[Opening DATA IN THIS EXERCISE section]
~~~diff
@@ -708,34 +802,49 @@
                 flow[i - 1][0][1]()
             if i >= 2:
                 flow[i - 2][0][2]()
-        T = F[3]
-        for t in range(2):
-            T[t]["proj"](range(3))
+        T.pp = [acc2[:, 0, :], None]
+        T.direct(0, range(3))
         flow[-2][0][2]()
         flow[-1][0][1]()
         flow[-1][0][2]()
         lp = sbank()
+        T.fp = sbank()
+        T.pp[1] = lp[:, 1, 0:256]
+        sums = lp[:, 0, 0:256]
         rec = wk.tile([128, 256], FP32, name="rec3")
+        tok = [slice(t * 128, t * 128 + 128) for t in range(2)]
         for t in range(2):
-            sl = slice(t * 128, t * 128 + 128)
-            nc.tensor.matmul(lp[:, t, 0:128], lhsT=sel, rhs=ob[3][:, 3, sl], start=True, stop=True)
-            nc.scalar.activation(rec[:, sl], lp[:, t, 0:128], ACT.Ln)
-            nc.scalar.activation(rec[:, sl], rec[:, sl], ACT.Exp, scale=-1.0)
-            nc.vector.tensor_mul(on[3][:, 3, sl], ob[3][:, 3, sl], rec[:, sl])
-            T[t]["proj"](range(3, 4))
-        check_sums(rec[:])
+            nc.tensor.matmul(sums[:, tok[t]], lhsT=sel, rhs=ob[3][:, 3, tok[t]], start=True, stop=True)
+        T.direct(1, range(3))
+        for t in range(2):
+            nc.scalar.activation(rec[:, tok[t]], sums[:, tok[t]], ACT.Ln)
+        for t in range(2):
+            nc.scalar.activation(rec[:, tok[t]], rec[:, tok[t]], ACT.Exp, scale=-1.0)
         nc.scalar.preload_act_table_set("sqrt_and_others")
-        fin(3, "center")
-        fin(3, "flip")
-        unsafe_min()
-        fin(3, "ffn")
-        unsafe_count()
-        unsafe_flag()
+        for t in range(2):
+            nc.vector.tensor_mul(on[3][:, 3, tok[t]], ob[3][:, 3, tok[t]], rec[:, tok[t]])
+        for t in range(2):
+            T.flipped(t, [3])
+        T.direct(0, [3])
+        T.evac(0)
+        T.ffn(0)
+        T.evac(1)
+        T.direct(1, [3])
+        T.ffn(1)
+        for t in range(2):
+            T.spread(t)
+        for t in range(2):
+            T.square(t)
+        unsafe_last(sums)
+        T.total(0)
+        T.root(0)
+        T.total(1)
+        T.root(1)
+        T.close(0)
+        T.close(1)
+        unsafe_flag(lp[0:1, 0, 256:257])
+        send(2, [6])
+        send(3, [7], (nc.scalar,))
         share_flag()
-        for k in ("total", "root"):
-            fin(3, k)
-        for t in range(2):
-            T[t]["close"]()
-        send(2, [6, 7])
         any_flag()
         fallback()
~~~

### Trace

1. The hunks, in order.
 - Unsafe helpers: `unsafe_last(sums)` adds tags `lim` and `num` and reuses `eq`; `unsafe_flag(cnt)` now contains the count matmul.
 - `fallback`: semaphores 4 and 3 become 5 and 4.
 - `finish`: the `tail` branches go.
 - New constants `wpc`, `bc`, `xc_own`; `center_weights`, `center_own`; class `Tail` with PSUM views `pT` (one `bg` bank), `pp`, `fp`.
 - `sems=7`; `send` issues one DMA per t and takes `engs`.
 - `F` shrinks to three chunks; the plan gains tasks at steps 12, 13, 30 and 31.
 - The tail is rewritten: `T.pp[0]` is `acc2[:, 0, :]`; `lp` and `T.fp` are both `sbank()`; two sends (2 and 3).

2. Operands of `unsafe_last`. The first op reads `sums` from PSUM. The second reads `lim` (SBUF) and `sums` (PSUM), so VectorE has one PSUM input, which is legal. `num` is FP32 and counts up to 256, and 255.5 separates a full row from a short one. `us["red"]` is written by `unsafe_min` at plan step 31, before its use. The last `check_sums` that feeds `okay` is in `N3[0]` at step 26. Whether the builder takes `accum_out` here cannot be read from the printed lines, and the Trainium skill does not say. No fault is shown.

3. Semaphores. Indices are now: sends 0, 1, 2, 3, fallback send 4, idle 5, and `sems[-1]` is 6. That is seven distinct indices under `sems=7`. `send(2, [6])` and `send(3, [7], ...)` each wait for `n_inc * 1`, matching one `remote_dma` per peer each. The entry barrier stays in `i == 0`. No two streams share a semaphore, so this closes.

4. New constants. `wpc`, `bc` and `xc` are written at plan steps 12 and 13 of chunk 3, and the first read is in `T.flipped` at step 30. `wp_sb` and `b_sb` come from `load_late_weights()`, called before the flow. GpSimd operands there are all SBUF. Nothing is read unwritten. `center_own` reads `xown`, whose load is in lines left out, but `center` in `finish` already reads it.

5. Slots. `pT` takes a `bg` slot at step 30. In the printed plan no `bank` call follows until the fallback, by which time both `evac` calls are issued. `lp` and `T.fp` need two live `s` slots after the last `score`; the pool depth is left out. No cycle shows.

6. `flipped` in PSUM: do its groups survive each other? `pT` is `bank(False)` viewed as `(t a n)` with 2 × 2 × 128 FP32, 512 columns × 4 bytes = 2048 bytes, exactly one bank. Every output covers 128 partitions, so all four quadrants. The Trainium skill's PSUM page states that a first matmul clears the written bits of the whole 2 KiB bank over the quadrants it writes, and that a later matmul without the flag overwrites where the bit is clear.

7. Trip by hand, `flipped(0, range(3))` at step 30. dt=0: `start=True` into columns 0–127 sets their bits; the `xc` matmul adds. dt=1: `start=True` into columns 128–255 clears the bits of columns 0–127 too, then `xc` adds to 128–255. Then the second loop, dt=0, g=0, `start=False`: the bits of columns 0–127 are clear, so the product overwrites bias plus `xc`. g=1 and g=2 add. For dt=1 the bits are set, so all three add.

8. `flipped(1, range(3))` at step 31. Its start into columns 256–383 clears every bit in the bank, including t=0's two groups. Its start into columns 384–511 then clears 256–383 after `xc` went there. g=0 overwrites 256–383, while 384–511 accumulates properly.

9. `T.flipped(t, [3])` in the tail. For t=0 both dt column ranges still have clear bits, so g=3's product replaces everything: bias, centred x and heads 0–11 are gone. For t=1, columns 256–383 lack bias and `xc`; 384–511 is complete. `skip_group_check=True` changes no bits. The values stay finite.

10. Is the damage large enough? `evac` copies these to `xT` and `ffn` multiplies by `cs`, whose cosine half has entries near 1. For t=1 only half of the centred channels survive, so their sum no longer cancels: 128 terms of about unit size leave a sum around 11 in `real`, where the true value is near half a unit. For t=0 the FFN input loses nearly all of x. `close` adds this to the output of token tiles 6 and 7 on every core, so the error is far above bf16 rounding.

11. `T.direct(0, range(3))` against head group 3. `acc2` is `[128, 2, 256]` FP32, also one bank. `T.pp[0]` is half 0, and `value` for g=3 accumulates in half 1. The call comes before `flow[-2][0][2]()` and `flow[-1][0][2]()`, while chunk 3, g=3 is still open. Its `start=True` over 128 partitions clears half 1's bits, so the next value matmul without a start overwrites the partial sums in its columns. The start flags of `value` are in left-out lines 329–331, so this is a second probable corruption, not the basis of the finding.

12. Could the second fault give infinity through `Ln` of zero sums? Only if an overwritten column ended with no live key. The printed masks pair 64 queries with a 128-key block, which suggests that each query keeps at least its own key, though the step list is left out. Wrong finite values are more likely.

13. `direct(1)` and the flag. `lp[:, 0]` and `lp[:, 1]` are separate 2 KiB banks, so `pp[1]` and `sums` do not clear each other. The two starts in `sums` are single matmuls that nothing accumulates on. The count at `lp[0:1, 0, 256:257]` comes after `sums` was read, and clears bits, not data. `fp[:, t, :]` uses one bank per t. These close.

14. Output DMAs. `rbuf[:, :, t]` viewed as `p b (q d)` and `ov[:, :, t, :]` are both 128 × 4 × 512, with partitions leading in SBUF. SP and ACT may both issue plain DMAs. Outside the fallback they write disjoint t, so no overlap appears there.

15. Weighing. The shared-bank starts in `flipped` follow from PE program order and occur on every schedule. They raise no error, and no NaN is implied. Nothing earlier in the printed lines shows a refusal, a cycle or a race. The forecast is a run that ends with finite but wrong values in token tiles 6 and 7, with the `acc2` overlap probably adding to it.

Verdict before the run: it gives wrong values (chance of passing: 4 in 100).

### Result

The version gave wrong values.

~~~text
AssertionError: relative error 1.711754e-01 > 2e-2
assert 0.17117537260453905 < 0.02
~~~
[Closing DATA IN THIS EXERCISE section]
- [WHAT IS EXPECTED] Could you write out, exactly as they stand, only the lines above that begin at the line with "all three add." and stop after the line with "10. Is the damage"?

- [SOLUTION]
7. Trip by hand, `flipped(0, range(3))` at step 30. dt=0: `start=True` into columns 0–127 sets their bits; the `xc` matmul adds. dt=1: `start=True` into columns 128–255 clears the bits of columns 0–127 too, then `xc` adds to 128–255. Then the second loop, dt=0, g=0, `start=False`: the bits of columns 0–127 are clear, so the product overwrites bias plus `xc`. g=1 and g=2 add. For dt=1 the bits are set, so all three add.

8. `flipped(1, range(3))` at step 31. Its start into columns 256–383 clears every bit in the bank, including t=0's two groups. Its start into columns 384–511 then clears 256–383 after `xc` went there. g=0 overwrites 256–383, while 384–511 accumulates properly.

9. `T.flipped(t, [3])` in the tail. For t=0 both dt column ranges still have clear bits, so g=3's product replaces everything: bias, centred x and heads 0–11 are gone. For t=1, columns 256–383 lack bias and `xc`; 384–511 is complete. `skip_group_check=True` changes no bits. The values stay finite.

10. Is the damage large enough? `evac` copies these to `xT` and `ffn` multiplies by `cs`, whose cosine half has entries near 1. For t=1 only half of the centred channels survive, so their sum no longer cancels: 128 terms of about unit size leave a sum around 11 in `real`, where the true value is near half a unit. For t=0 the FFN input loses nearly all of x. `close` adds this to the output of token tiles 6 and 7 on every core, so the error is far above bf16 rounding.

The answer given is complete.